You seem to misunderstand the concern. vscode my be unfree, but vscodium isn't. Many of the extensions are FOSS. Requiring vsce-sign in the build process prevents all extensions from being built on our build infrastructure (forcing local rebuilds for all). That has a giant impact on all vscodium-built editors and their users.

Nixos has a hash element for the extension itself but the signature is the cannonical way to validate that the Marketplace has actually signed the package.

Does the Marketplace host unsigned packages? We download directly from Microsoft's servers.

I didn't validate how Microsoft has designed vsce-sign and I actually don't think that should be a concern of this PR.
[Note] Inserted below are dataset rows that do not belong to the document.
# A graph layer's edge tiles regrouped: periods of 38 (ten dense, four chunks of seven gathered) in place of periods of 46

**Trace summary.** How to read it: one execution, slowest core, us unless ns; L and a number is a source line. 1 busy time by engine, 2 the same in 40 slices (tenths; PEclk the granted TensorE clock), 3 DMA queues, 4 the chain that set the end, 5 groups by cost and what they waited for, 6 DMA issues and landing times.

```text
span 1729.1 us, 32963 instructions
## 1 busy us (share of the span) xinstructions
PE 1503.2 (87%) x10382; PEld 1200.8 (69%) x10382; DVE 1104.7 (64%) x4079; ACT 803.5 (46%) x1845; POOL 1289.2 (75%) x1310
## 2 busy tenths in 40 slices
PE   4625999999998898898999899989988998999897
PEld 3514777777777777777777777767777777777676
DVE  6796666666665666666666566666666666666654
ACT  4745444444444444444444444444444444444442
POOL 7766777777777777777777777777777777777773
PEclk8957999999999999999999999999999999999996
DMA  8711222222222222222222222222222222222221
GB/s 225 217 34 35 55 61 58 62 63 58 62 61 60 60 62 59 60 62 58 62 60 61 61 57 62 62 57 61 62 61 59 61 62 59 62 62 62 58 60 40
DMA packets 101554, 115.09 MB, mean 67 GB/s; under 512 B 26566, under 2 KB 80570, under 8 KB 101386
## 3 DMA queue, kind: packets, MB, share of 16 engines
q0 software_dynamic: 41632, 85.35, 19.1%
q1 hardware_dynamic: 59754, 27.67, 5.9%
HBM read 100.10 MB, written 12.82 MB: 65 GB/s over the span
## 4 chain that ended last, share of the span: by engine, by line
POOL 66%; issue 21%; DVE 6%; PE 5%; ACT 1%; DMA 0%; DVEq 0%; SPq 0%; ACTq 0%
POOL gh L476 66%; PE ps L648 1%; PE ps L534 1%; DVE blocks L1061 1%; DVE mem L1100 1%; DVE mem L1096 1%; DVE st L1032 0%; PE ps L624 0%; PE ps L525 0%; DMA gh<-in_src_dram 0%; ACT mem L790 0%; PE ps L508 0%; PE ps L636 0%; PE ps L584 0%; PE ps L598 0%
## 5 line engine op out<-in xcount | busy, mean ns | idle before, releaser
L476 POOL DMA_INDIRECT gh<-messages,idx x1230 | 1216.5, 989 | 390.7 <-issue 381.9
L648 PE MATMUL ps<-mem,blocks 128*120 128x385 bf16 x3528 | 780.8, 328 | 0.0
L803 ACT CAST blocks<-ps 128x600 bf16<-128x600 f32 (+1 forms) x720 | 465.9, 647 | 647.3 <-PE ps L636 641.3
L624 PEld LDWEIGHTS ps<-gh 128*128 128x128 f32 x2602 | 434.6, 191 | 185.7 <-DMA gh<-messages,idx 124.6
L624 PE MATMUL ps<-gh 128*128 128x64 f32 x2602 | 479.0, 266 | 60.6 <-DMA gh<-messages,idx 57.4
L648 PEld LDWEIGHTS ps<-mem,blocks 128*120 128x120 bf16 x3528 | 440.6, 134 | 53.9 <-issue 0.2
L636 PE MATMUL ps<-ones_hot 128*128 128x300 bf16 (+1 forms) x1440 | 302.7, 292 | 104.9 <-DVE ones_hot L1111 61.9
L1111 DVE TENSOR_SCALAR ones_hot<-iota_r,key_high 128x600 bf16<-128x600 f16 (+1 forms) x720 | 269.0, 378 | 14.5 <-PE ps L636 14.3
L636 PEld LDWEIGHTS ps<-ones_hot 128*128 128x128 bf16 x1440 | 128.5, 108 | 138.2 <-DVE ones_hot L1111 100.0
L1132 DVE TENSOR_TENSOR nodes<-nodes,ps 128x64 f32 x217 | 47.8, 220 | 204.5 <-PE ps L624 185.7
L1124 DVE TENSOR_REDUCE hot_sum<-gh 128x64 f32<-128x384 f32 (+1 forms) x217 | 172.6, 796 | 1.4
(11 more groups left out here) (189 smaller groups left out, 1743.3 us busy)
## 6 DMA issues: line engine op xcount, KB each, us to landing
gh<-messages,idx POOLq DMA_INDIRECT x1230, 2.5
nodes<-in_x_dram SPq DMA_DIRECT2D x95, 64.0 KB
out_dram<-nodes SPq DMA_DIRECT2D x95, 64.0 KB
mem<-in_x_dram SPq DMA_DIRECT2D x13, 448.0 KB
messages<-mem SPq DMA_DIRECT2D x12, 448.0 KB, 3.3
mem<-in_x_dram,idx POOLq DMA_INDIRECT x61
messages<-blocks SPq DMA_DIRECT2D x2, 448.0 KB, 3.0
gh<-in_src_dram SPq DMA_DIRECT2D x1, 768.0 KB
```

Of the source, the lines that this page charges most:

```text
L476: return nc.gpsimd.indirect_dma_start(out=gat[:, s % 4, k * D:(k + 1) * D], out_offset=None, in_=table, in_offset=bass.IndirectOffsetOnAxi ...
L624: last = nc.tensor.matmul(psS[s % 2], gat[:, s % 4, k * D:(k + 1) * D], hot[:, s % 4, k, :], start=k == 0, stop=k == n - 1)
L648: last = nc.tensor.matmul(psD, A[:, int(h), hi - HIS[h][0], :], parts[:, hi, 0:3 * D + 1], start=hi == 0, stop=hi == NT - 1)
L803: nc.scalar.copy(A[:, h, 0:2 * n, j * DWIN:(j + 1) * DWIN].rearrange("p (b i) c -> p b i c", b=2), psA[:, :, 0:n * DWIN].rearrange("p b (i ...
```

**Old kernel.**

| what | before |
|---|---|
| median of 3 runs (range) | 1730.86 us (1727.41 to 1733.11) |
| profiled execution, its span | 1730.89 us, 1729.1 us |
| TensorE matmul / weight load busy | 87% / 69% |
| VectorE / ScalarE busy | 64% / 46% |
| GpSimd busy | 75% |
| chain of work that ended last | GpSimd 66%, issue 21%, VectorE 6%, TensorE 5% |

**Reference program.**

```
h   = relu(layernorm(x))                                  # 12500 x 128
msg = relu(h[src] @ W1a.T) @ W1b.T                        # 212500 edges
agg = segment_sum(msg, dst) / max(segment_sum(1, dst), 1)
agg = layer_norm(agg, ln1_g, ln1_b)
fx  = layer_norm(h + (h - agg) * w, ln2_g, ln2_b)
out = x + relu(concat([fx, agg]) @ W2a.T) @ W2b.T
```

It makes a difference if the signing tool has to be used in the build. Building a signed package for Nix invalidates the old signature, so we have to re-sign it. (Emily, who posted the comment above, is one of our Darwin leads.)

This PR just allows VSCode extension builds on Nixos to actually validate the extensions the same way the vscode application does.

Maybe I'm missing something. Can you share a proof of concept where the tools built with this patch correctly validate nix-built extensions? That would set everyone's mind at ease.

I don't think the package builder should skip things like this just because we have another hash that we think is as good as the built in application extension verification.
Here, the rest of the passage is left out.